Par différents moyens, mails, sms, avec plus ou moins de succès, des universités ont contacté les étudiants (12000 réponses à Grenoble, 26000 à Aix-Marseille). Les étudiant·es en grande précarité ont pu être ainsi repéré·es et une aide adaptée à leur besoin leur a été apportée, dans toute la mesure du possible. Les services inter universitaires de la médecine préventive, des étudiants, ont été mobilisés pour répondre aux besoins médicaux mais également aux troubles liés au sentiment d’isolement. Des étudiant·es relais ont contribué à établir des liens.

Des aides de première nécessité assurées par des personnels sous pression…

Pour les personnels peu nombreux dans ces services, cette période a été source de pression. De plus, l’organisation de ces nouvelles tâches n’avait pas été prévue, et répondre à cette augmentation forte des sollicitations en situation de crise a été très difficile à assumer parfois pour ces personnels.

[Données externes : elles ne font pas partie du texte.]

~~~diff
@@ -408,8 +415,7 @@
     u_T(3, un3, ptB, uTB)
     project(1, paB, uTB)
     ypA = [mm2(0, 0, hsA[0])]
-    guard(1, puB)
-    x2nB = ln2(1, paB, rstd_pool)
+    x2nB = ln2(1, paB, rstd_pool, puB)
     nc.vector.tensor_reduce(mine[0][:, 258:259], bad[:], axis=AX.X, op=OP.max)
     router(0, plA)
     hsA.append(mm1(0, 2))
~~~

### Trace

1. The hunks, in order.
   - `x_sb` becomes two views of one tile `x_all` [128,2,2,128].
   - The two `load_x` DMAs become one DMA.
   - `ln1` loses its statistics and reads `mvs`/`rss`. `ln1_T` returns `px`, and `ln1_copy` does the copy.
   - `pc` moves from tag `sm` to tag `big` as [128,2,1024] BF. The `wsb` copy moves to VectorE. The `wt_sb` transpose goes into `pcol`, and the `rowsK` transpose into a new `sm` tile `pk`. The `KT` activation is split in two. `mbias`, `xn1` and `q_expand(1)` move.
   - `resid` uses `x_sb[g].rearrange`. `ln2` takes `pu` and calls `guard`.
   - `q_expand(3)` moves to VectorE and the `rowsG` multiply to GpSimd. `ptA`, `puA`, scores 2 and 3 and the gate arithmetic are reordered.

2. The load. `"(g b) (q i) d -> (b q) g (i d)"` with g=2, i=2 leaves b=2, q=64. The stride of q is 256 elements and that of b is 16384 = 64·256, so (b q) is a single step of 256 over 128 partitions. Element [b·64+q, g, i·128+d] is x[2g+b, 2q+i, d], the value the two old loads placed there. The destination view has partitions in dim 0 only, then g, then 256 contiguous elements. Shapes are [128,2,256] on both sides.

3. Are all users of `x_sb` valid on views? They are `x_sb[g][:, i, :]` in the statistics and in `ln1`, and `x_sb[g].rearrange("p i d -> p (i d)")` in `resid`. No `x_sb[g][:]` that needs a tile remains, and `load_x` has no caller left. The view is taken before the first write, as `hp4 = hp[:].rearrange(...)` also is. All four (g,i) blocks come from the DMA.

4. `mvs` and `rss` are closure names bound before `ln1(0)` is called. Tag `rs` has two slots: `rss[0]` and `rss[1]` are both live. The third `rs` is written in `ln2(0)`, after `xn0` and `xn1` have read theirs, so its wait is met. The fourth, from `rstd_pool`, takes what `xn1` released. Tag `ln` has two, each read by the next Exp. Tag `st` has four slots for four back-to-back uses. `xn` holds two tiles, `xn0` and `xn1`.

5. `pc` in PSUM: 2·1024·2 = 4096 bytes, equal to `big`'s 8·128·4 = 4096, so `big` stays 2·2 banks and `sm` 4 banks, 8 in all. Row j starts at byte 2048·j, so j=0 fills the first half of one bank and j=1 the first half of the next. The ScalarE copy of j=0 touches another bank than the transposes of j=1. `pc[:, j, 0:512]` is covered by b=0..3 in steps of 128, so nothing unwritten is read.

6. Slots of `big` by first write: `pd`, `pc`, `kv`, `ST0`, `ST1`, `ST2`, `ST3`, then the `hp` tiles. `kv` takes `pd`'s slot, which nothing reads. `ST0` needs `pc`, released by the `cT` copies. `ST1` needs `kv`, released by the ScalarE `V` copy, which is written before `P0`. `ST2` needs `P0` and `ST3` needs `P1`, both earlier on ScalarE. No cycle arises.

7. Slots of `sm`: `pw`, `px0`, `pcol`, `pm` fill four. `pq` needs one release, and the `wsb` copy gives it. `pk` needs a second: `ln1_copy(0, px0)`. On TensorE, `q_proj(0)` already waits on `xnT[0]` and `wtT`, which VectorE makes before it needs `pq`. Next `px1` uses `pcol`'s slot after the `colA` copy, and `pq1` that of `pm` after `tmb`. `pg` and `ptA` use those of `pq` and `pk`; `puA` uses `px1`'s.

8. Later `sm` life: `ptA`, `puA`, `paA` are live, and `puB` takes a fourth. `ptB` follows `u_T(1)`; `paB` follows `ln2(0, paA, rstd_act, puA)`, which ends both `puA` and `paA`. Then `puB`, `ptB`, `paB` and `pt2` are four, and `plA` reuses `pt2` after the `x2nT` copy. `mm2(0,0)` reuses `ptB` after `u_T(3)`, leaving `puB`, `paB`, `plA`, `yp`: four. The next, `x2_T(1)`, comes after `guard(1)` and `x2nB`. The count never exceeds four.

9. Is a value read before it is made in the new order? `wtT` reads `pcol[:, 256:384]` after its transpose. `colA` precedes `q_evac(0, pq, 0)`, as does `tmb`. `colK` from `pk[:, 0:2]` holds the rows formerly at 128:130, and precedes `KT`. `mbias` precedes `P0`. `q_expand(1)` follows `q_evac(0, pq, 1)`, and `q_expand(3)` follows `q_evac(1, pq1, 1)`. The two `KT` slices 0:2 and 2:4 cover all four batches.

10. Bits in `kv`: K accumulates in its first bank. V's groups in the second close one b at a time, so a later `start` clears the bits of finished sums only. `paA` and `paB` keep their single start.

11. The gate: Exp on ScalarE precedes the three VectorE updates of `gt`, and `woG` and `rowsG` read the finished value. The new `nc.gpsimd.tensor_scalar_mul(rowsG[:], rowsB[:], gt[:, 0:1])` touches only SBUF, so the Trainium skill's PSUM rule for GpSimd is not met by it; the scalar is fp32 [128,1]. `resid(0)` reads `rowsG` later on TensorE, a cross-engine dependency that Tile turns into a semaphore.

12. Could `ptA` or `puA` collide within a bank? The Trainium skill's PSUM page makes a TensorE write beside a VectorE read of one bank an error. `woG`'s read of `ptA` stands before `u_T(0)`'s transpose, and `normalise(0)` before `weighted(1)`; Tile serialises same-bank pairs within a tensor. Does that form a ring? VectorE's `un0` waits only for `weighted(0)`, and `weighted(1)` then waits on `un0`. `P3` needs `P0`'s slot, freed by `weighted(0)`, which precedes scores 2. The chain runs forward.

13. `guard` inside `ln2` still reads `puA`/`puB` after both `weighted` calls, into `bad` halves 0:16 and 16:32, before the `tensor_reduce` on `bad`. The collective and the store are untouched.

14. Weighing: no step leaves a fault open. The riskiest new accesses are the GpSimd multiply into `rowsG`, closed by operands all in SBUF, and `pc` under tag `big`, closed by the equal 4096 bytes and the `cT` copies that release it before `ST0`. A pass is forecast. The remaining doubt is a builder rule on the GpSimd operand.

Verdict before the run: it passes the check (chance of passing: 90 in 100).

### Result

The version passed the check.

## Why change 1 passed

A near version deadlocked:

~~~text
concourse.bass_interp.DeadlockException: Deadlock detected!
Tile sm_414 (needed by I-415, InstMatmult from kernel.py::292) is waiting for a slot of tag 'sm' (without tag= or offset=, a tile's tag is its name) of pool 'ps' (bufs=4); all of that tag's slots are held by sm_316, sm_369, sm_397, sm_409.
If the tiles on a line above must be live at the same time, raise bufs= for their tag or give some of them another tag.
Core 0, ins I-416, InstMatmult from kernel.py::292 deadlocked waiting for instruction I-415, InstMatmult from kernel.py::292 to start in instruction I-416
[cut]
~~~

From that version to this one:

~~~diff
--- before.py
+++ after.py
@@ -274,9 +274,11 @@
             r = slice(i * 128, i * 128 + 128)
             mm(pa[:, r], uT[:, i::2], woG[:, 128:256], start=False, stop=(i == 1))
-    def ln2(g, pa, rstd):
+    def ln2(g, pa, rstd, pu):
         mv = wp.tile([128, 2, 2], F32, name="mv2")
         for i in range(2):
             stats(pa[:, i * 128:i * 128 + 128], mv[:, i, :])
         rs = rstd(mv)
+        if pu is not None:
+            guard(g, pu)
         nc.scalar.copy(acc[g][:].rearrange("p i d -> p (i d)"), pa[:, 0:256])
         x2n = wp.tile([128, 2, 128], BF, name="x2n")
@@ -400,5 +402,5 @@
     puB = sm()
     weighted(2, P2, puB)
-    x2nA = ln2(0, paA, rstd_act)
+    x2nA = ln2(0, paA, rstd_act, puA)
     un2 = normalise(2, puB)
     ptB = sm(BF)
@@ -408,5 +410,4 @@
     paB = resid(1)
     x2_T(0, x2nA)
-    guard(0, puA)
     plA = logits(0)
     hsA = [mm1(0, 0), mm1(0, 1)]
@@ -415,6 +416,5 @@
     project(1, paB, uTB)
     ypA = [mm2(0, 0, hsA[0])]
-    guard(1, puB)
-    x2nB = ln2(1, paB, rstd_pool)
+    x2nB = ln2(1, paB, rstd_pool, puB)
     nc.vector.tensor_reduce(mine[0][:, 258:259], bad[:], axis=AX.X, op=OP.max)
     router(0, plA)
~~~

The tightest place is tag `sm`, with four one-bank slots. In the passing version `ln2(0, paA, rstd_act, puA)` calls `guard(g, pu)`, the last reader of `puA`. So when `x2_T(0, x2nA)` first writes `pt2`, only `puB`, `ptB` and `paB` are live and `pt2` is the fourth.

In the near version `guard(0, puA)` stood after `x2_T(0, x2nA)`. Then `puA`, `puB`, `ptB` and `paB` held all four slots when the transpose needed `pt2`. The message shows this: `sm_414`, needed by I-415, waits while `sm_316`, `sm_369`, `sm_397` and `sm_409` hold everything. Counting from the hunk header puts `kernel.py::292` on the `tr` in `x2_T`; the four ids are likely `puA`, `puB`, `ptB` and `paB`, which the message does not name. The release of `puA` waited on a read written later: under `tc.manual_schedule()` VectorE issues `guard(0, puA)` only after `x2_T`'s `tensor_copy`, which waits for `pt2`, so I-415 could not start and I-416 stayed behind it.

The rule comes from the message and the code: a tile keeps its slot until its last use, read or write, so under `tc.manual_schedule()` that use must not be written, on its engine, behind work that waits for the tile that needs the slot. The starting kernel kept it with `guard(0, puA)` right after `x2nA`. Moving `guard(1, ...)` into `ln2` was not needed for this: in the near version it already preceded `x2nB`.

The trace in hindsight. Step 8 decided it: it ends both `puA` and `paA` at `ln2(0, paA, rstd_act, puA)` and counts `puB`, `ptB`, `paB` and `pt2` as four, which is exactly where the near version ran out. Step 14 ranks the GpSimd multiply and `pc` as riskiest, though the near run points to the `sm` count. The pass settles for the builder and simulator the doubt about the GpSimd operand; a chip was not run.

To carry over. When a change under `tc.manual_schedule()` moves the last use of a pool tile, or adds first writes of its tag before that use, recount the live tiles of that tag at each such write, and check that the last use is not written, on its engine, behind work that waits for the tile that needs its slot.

Des aides de première nécessité ont été apportées (aides financières directes, distribution de bons ou packs alimentaires, de kits d’hygiène, etc.) mais également des solutions pour réduire la fracture numérique, fracture néfaste tant au suivi des cours à distance qu’au nécessaire lien social : prêt d’ordinateurs, aides à la connexion à l’Internet, etc.

Pour apporter cette aide directe, des universités ont utilisé la Contribution Vie Etudiante et de Campus (CVEC), et elles demandent désormais au ministère de leur rembourser les sommes engagées.

Les étudiants sont les oubliés des CHSCT…

Cette crise sanitaire vient également nous rappeler que les étudiant·es sont parfois (si ce n’est souvent) les oublié·es des CHSCT (comités hygiène sécurité et conditions de travail) de nos établissements. Le Sgen-CFDT estime qu’une réflexion sur le rôle du CHSCT pour les étudiant·es devrait être menée.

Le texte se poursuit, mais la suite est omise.